THE INPUT: Begin
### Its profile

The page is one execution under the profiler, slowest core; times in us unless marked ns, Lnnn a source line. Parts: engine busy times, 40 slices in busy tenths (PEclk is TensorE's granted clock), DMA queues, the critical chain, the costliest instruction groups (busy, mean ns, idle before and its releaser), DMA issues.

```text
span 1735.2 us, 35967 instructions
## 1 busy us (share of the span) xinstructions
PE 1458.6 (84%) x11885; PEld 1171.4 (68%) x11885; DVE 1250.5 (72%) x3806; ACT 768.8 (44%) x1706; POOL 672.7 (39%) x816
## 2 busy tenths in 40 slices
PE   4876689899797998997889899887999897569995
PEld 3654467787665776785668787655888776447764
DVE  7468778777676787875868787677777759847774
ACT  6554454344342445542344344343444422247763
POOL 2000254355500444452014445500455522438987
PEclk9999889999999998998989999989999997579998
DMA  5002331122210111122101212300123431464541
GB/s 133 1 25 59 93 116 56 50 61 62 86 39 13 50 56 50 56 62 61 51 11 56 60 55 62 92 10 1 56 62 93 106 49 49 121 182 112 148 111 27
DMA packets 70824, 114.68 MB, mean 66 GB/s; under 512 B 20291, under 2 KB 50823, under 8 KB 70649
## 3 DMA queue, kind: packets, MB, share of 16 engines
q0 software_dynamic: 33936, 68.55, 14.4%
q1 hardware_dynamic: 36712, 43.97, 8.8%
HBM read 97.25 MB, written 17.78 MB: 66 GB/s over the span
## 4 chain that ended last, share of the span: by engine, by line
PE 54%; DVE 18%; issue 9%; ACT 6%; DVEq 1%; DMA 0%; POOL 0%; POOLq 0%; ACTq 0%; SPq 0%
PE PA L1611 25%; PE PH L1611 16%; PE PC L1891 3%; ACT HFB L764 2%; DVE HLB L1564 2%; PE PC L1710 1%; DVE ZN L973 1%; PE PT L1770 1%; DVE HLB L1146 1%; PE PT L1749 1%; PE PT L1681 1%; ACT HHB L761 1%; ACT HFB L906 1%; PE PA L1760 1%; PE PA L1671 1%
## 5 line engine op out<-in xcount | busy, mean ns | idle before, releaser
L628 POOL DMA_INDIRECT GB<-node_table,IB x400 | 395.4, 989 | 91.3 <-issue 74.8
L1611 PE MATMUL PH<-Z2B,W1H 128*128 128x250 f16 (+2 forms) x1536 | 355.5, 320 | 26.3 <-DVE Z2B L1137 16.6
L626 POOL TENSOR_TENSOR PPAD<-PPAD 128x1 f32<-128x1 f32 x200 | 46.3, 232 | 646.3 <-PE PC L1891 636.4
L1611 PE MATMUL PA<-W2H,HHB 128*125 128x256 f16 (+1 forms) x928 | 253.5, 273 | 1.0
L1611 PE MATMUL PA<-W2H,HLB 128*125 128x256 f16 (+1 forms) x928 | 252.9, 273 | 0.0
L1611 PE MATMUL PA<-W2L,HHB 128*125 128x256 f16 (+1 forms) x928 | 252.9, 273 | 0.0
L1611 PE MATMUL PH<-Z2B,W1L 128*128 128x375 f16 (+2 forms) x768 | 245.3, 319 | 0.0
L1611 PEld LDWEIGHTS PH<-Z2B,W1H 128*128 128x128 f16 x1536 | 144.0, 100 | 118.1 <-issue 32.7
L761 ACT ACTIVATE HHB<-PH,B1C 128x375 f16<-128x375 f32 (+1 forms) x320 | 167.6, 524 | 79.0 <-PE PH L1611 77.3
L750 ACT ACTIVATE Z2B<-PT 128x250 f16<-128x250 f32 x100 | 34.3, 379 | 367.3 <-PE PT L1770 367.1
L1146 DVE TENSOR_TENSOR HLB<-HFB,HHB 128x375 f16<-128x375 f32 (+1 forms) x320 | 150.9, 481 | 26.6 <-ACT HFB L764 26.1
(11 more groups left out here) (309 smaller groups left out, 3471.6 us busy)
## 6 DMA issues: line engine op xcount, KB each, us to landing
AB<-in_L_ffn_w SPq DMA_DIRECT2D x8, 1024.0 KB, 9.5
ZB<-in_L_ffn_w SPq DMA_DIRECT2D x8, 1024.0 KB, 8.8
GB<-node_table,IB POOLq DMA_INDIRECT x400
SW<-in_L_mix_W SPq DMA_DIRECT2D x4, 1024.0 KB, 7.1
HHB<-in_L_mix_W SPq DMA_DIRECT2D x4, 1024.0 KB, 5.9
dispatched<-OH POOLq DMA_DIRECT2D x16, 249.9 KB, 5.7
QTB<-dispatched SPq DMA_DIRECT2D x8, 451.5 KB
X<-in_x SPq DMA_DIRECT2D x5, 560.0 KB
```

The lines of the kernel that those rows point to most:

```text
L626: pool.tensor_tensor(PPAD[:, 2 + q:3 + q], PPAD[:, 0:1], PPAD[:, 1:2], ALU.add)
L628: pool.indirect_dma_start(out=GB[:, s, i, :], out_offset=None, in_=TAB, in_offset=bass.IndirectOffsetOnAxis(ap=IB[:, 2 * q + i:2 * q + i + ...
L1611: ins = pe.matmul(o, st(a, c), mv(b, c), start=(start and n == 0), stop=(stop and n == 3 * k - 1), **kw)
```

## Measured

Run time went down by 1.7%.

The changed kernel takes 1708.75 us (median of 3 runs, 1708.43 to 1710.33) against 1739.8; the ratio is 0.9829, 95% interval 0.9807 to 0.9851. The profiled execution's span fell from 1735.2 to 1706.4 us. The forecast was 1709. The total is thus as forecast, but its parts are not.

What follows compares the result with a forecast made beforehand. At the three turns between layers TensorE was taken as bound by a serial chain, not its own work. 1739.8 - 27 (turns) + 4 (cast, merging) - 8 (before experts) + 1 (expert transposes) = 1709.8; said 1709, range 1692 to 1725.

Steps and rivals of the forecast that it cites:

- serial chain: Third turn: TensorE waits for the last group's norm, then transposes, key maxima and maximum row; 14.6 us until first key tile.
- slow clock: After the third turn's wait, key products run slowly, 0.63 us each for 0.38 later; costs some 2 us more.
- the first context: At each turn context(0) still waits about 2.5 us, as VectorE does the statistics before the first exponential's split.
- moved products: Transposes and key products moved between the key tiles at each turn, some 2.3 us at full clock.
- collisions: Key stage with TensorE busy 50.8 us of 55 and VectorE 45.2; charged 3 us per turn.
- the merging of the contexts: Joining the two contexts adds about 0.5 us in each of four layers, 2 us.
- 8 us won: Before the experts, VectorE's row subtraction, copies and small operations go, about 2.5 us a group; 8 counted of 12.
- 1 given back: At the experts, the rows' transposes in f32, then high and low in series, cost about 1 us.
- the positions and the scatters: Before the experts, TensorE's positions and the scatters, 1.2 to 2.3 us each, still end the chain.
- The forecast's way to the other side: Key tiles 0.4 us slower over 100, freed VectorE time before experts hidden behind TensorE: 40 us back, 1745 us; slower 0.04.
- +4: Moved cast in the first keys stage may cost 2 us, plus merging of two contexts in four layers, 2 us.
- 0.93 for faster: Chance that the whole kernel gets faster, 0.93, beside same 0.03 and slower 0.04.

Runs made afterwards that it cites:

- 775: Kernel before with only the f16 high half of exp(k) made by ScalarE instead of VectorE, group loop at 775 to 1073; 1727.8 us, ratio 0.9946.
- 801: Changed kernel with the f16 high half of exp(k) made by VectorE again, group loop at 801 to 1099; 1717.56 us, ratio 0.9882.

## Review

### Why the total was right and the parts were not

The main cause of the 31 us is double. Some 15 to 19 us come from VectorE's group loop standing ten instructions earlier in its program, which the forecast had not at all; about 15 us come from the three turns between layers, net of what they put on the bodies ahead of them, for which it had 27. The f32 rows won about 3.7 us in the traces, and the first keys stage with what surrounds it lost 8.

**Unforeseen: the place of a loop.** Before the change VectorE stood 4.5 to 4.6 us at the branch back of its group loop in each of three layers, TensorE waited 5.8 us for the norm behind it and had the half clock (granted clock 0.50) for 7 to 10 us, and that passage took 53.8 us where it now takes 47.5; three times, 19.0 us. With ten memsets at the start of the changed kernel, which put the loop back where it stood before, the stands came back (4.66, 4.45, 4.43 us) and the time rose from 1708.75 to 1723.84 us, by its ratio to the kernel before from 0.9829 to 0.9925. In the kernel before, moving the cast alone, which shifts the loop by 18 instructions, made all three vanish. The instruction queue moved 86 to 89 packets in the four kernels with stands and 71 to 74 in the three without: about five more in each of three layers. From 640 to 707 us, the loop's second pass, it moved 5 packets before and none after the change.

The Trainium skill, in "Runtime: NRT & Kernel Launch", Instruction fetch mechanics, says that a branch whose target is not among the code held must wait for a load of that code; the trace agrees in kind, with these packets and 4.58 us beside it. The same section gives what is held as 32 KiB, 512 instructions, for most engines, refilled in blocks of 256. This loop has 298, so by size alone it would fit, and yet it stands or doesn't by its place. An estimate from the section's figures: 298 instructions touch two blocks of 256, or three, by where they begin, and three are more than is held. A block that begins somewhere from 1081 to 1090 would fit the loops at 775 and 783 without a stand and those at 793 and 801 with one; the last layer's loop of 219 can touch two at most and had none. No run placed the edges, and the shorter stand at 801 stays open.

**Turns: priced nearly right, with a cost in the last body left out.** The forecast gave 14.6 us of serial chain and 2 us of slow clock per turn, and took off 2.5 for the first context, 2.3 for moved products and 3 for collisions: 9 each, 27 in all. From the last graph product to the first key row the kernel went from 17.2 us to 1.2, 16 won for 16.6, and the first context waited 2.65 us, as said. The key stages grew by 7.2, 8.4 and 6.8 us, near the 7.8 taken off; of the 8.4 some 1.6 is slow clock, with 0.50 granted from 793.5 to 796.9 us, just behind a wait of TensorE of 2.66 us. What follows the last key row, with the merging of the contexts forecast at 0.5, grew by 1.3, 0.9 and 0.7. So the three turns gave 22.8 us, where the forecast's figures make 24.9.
THE INPUT: End
**YOUR OBJECTIVE**
If a line in the records above contains the word "experts", copy it.

**RESULT OF THE TASK**
What follows compares the result with a forecast made beforehand. At the three turns between layers TensorE was taken as bound by a serial chain, not its own work. 1739.8 - 27 (turns) + 4 (cast, merging) - 8 (before experts) + 1 (expert transposes) = 1709.8; said 1709, range 1692 to 1725.
- 8 us won: Before the experts, VectorE's row subtraction, copies and small operations go, about 2.5 us a group; 8 counted of 12.
- 1 given back: At the experts, the rows' transposes in f32, then high and low in series, cost about 1 us.
- the positions and the scatters: Before the experts, TensorE's positions and the scatters, 1.2 to 2.3 us each, still end the chain.
- The forecast's way to the other side: Key tiles 0.4 us slower over 100, freed VectorE time before experts hidden behind TensorE: 40 us back, 1745 us; slower 0.04.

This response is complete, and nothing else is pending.